Introducing our latest recruit!
Introducing DG Herring, our new associate editor and author of our first publication, ‘The Sheliand’.
David writes…
I have joined the editorial team at Dithering Chaps at a very exciting time for this fledgling indie publisher.
Last year, with Gena at the helm, we first published my own poem, ‘The Sheliand’. This was very much a suck-it-and-see and proof-of-principle affair, though, if I may say so myself, a rather stonking poem!
Then, we put out an inspirational collection by Simon Bowden. This created a light-bulb moment for us, where we suddenly saw Simon’s ‘Gifts of the Dark’ collection emerge from the much wider portfolio he had submitted. (We felt like Michelangelo visualising the Pietà in an unhewn block of marble at the Carrara quarry!)
This year, things have really picked up for us …
Anne Peterson charmed us with her bitter-sweet series of poems, ‘Going Home’, which traces Anne’s initial sense of dépaysement at moving to a country so different from her previous life and charts her growing familiarity with a warm-hearted people and their country rhythm.
Then, the name Dithering Chaps travelled to all four corners of the globe due to our involvement in running the Bournemouth Writing Festival’s ‘Lines in the Sand’ flash fiction and poetry competition. We received many hundreds of entries and it was a buzz to see writing from the USA, Australia, Saudi Arabia, Luxembourg, Korea and Azerbaijan… as well as from local writers here in Dorset.
Dithering Chaps was responsible for the first judging sift of competition entries and produced the long-list from which winners were chosen by our two named judges, Dr Natalie Scott and Charlotte Fodor.
STOP PRESS - we are proud to announce that we have now published the print version of our ‘Lines in the Sand’ anthology. You can buy it here...
For me personally, the judging sift process gave me the confidence that, like Gena, I have the eye and the poetic ear required to be a perceptive and sensitive reader of others’ work. At times, such was the quality of many entries, we felt like Ezra Pound discovering TS Eliot for the first time. (Sadly, like him, being an editor also means striking through pages of writing that just don’t work...)

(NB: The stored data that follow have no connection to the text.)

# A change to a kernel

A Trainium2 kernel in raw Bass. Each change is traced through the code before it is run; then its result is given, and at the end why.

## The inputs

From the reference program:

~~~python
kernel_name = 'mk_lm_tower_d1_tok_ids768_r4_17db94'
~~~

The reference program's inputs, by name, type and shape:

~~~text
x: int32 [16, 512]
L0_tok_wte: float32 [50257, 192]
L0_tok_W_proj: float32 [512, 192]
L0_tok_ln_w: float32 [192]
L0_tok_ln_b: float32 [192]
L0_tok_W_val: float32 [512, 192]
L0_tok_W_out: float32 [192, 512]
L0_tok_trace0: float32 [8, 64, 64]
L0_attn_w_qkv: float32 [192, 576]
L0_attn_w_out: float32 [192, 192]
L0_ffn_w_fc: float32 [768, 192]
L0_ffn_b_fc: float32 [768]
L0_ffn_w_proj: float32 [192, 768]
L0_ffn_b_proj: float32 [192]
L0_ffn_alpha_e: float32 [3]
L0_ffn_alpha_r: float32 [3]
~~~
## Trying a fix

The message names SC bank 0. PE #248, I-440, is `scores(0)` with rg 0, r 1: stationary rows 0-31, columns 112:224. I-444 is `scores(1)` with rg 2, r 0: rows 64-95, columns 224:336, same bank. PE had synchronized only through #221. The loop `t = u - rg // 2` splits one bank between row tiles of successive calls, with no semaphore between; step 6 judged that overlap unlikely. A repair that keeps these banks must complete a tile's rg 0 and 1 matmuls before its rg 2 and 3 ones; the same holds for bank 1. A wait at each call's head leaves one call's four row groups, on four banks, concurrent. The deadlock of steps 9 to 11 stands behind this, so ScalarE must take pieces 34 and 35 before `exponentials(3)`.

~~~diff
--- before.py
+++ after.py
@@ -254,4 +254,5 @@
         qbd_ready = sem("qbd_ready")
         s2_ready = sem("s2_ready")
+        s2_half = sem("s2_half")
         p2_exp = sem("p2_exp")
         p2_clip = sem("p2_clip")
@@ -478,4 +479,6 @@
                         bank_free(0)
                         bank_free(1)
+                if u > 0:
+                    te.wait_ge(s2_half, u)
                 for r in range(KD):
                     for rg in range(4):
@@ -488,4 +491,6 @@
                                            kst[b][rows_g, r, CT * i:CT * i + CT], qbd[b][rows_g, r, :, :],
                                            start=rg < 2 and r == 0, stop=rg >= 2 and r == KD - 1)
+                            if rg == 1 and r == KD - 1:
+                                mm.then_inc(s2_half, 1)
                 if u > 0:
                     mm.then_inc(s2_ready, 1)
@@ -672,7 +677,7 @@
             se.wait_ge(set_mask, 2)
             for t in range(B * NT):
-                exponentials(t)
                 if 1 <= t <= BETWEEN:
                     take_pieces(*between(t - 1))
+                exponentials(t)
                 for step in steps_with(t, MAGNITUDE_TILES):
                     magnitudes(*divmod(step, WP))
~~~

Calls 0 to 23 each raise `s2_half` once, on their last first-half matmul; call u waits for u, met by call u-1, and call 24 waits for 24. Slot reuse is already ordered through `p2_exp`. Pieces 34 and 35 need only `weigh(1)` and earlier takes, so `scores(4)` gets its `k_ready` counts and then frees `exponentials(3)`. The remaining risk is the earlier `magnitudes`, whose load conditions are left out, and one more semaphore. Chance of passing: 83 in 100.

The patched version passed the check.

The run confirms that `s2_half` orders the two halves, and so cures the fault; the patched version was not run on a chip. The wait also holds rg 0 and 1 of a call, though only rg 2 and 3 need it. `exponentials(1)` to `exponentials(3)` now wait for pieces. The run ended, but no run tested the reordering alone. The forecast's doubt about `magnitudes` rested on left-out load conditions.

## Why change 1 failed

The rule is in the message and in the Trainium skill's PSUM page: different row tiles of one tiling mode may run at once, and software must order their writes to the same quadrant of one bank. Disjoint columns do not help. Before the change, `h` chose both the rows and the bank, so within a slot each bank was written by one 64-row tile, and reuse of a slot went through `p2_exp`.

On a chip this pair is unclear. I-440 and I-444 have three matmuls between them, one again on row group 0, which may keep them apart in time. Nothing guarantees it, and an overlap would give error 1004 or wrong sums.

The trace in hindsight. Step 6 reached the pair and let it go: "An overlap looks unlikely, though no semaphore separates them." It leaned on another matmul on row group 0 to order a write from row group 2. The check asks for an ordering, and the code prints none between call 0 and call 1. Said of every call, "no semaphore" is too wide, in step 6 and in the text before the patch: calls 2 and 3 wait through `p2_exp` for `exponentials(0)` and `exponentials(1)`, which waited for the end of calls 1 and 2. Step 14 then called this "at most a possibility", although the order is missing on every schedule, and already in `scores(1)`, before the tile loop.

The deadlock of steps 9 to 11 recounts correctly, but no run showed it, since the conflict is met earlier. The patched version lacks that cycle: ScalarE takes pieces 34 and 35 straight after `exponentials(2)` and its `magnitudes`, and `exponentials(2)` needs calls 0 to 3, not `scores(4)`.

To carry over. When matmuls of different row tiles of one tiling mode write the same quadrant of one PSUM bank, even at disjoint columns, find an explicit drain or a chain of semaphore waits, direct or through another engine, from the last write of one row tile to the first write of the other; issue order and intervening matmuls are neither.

As a result, I am honoured to call myself Associate Editor of Dithering Chaps.
It’s been a baptism of fire as my first job has been to receive ten-page samples from all forty ‘Lines in the Sand’ competition winners, one of whom will be published in their own chapbook later this year. I’ll be giving Gena a shortlist of the half a dozen writers I am most captivated by.
This is a difficult task given the quality of this pool of writers. Dithering Chaps don’t want to go down in history as the publisher who rejected the next James Joyce. Perhaps one of our key attributes will save us.
Lots of dithering…
David performed at Bourn Jammy (part of the Bournemouth Writing Festival’s 2024 offering) and has poems forthcoming this year in The Salzburg Review, Orbis and Stand Magazine.